State Funds for Air Monitoring Dry Up amid Ongoing Suncor Pollution
By Trish Zornio
At least one air monitoring site in Commerce City is set to close this month due to a lack of available funds at the state level. The closure comes as Suncor continues to emit high pollutants, prompting two state health warnings in April alone.
Cultivando, the community group that oversees the air monitoring efforts, was originally funded in 2021 with two supplemental environmental project grants totaling $1.8 million. The grants were awarded after the Colorado Department of Public Health and Environment (CDPHE) allocated a portion of its $9 million settlement with Suncor for continuous air pollution monitoring and education.
Both grants were nonrenewable, however, so Cultivando recently applied for a new state grant under CDPHE’s Environmental Justice Grant Program.
The independent volunteer advisory board selected eight awardees, and Cultivando’s proposal to continue full air monitoring in the area was not among them. Cultivando expressed frustration at the lack of continued support from the state, saying the money was critical to sustaining full air monitoring efforts.
“The state’s rejection to continue funding our air monitoring was frustrating because our work is evident, the results have been measurable, and community input has also been present every step of the way,” Cultivando wrote in a statement to The Denver North Star. “The effort to upgrade the Denver monitor included equipment acquisition so that we could take radioactive measurements and measure other pollutants such as small particulates, PM 2.5, sulfur dioxide and hydrogen sulfide.”
Cultivando’s air monitoring efforts with Boulder Air resulted in a presentation featuring multiple local scientists who offered a new understanding of the area’s air pollution concerns. The group’s monitoring efforts have also been used by CDPHE to help track and issue health warnings, and the Environmental Protection Agency has openly stated it intends to review Cultivando’s findings to consider the next steps in addressing local pollution levels.
The EPA also awarded Cultivando a $500,000 grant for continuous air monitoring to help maintain at least one of the air monitoring sites, even as state funds for the project dry up.
“Community-based air monitoring is a high priority for EPA and the Colorado Department of Public Health and Environment,” said an EPA spokesperson in a statement to The G.E.S. Gazette. “These grassroots monitoring efforts are producing valuable information and empowering our most underserved communities as partners in protecting health and the environment. Cultivando applied for and was awarded a grant under the American Rescue Plan and Inflation Reduction Act community monitoring grants. EPA is working with Cultivando on their grant requirements, once met, the funding will be awarded and can be utilized to facilitate their monitoring.”
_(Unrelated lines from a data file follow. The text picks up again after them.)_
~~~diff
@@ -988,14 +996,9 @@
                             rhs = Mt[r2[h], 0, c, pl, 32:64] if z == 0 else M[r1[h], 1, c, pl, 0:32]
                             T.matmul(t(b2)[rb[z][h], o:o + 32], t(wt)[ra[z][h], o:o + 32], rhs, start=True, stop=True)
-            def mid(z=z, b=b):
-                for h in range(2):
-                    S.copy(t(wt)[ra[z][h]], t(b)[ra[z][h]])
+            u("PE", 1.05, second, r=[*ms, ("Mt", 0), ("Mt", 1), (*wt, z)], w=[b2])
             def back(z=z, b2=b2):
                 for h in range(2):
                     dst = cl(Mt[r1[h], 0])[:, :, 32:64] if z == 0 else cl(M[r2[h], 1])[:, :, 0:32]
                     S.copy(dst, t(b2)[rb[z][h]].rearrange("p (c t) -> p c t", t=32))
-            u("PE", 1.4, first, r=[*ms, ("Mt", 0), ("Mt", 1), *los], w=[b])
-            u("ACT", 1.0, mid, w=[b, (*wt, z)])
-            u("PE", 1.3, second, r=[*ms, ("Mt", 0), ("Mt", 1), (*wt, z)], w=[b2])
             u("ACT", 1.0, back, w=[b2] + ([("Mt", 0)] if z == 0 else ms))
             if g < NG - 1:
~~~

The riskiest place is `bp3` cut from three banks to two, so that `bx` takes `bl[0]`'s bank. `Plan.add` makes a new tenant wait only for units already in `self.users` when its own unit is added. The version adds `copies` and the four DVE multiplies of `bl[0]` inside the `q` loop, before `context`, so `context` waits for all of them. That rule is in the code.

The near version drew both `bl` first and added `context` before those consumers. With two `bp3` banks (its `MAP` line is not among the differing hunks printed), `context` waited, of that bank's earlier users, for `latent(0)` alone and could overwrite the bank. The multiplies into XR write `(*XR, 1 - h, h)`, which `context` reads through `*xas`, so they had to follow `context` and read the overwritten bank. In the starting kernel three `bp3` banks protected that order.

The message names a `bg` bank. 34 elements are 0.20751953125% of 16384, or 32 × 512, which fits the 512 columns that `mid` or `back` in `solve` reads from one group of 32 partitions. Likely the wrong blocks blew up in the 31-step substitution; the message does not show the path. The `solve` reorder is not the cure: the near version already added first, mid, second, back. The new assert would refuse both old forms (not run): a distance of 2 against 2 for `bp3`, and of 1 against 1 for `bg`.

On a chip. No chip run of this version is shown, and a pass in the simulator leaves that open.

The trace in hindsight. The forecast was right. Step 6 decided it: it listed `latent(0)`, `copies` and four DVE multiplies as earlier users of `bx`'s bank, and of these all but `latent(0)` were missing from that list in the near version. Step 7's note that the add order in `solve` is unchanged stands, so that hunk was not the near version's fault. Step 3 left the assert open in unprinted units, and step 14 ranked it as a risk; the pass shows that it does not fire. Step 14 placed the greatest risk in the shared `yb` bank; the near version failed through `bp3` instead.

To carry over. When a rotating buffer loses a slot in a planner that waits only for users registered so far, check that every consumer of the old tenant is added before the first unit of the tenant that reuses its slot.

The EPA grant, however, is a small fraction of the original award that kickstarted Cultivando’s monitoring program, and the grant alone is unlikely to sustain the current level of monitoring by Cultivando. Asked for comments on how local officials are responding to the reduction of continuous air monitoring in the area, Councilwoman Candi CdeBaca stated that this is a devastating reality and that she had been working to put the group in touch with other funding options.
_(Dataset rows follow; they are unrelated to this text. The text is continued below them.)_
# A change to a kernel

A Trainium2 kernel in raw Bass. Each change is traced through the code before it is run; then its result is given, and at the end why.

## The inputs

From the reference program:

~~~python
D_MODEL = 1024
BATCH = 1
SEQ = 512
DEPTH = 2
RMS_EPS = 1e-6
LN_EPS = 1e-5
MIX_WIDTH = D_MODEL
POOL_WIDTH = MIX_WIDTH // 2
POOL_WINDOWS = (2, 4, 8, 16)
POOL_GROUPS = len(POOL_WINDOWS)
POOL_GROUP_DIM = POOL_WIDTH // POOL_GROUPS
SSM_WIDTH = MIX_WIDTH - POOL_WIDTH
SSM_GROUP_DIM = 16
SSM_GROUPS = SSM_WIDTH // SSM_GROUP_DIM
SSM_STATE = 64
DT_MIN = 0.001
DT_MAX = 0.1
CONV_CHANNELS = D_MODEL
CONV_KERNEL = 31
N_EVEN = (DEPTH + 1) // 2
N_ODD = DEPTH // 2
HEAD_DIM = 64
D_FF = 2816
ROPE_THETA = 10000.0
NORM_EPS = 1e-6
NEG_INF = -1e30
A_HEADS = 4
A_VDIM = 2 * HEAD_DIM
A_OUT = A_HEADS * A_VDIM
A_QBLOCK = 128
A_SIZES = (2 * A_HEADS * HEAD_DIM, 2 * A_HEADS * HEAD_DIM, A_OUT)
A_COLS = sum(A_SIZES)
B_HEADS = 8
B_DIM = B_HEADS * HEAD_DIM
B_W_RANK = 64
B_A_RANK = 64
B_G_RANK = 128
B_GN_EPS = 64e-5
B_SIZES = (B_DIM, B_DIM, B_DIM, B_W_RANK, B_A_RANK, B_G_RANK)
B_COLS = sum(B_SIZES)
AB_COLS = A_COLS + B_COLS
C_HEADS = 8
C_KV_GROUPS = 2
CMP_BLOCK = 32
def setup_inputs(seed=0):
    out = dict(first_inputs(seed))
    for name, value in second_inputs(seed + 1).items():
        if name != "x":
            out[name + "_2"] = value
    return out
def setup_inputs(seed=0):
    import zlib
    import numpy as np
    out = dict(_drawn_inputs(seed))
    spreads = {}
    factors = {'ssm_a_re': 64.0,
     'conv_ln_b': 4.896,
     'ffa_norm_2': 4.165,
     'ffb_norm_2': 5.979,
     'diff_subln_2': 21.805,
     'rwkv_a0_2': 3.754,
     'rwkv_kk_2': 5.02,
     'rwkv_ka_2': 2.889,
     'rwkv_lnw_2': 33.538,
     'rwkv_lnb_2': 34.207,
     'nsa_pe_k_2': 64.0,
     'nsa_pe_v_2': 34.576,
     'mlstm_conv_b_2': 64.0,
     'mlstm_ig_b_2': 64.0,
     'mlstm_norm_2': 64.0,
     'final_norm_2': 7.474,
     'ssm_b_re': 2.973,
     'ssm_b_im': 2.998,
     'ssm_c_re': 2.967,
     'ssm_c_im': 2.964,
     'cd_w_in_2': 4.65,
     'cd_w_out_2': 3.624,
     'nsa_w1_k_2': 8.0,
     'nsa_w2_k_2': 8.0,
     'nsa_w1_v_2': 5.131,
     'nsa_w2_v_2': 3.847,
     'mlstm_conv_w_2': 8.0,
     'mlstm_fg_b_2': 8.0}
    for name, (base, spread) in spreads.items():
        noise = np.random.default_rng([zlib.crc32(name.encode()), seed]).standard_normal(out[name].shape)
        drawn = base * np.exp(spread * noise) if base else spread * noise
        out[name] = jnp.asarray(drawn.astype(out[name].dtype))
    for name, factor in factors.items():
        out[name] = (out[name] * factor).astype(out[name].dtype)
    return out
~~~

“Government that wants healthy communities should be investing in this work,” CdeBaca said. “Their failure to support meaningfully in an ongoing fashion speaks volumes about their priorities and the continued trend of which communities can be sacrificed.”
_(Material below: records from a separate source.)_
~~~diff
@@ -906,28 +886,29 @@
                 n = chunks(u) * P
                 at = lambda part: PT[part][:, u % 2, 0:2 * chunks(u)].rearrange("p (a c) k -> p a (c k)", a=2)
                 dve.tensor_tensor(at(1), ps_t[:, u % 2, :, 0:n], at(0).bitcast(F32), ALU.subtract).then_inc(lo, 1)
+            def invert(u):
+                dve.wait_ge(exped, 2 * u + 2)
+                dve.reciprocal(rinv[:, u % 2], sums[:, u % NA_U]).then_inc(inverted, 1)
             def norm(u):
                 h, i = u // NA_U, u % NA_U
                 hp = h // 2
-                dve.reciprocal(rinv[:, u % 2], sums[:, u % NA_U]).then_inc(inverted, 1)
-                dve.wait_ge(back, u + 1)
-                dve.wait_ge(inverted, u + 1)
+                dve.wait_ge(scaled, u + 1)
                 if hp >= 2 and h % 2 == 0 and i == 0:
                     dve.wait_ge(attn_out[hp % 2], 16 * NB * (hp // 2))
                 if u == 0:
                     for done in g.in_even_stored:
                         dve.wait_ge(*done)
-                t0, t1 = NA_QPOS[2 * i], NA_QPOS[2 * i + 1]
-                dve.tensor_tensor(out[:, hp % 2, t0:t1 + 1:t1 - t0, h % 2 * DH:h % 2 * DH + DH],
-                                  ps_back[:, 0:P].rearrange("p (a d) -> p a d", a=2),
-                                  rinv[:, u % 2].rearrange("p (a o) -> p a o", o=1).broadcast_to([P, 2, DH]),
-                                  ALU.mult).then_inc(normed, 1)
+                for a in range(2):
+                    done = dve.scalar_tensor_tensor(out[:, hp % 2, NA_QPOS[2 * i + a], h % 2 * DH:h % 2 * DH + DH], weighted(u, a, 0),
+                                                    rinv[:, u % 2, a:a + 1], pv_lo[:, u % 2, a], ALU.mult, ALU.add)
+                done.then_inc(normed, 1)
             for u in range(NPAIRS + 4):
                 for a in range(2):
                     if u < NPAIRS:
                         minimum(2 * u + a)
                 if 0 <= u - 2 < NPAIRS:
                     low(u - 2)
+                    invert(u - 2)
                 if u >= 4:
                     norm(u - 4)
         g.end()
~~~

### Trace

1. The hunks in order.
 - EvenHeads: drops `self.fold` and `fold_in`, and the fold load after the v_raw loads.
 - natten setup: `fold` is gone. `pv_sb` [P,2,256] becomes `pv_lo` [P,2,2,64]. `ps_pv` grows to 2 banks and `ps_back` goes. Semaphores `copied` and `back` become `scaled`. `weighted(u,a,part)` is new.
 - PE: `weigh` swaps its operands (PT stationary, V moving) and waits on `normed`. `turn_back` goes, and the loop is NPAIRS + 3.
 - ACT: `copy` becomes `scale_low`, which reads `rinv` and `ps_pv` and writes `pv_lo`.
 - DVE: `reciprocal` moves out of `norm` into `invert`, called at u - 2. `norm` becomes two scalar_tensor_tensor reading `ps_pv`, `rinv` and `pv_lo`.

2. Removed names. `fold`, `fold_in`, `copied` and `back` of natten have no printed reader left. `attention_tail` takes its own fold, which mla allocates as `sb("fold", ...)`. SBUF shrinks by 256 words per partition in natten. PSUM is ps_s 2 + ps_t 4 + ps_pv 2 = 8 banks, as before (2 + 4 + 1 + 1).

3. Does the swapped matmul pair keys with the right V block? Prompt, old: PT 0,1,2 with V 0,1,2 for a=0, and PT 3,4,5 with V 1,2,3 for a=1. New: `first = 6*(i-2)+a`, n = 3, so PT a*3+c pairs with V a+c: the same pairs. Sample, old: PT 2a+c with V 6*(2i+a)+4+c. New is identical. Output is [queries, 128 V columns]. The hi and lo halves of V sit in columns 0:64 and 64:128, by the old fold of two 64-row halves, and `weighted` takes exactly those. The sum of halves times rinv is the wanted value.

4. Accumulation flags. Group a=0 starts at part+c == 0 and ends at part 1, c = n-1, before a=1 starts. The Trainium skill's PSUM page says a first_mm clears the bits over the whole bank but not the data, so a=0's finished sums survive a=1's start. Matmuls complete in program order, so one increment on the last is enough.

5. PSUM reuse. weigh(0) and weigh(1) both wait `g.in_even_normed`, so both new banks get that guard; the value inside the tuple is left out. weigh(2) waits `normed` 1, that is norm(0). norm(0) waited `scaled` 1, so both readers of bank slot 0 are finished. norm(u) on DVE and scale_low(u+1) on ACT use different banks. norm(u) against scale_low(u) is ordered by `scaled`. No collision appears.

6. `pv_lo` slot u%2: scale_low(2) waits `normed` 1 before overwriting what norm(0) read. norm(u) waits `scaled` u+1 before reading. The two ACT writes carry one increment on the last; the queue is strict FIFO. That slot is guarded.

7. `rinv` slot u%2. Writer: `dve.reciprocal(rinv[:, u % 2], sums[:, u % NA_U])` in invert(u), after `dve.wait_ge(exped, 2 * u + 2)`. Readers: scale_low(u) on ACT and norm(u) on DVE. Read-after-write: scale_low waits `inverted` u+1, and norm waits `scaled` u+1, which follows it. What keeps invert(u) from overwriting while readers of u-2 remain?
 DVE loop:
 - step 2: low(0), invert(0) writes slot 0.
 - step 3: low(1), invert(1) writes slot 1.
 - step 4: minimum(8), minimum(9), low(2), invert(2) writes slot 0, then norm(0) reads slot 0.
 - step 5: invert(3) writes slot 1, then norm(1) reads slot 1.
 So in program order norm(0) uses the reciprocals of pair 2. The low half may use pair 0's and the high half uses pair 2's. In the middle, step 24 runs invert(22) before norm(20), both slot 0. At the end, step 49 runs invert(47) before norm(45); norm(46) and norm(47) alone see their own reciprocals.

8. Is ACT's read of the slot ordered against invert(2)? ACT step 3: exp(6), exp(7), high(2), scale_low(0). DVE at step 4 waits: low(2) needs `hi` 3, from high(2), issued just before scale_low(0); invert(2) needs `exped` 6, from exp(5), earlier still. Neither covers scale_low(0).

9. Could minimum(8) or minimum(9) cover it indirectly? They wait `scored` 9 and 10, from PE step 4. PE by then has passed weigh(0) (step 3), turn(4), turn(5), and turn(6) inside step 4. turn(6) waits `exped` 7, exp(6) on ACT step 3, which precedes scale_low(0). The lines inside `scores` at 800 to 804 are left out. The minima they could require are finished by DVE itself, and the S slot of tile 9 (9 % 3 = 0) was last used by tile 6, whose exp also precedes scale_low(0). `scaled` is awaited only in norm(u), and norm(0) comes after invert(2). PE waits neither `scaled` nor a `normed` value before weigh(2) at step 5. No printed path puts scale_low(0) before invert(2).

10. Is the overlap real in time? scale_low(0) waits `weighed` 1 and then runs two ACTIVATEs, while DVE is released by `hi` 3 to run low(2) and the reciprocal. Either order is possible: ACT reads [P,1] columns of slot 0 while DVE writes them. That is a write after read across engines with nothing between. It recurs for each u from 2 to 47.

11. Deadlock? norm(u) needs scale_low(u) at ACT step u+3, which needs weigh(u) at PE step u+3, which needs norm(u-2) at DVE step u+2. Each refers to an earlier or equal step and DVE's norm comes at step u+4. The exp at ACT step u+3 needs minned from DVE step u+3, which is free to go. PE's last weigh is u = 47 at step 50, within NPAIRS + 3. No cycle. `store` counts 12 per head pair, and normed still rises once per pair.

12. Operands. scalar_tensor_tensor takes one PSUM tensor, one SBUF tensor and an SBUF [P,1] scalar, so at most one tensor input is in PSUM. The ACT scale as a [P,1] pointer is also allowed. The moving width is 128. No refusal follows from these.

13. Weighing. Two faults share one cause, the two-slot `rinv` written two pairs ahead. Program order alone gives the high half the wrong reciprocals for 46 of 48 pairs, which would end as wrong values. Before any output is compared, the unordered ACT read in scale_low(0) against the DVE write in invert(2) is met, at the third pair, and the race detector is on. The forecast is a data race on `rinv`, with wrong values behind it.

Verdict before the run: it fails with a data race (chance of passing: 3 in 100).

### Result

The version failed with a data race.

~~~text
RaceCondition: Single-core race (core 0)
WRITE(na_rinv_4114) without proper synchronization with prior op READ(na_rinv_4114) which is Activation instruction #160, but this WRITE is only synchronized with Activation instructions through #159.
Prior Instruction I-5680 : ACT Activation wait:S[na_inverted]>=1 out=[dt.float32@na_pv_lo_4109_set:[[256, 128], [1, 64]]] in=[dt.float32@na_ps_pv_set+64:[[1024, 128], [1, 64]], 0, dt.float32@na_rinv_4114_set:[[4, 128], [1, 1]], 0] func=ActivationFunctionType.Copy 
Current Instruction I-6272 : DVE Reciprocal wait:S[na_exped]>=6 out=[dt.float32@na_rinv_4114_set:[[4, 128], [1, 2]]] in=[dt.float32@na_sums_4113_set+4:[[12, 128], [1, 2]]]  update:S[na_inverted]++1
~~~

Cultivando confirmed they have looked into multiple additional funding sources to no avail yet. According to Rebecca Curry of Earthjustice, one possible contributor to fewer state funding options for groups like Cultivando is the lack of financial penalties obtained by CDPHE against Suncor in the years since the 2020 settlement.
Given the original SEP grants for Cultivando were funded by the settlement, more financial penalties obtained by CDPHE for repeated pollution violations since then might have generated more revenue to be used for local pollution monitoring.
A spokesperson at CDPHE confirmed that although the state has issued several compliance advisories that could eventually yield financial penalties, such actions are all still pending. No timeline of potential closure was offered.
In a closing statement, Cultivando said, “If the state does in fact care … about the health of its disproportionately impacted communities, then it will do everything in its power to protect them from continuous harm.”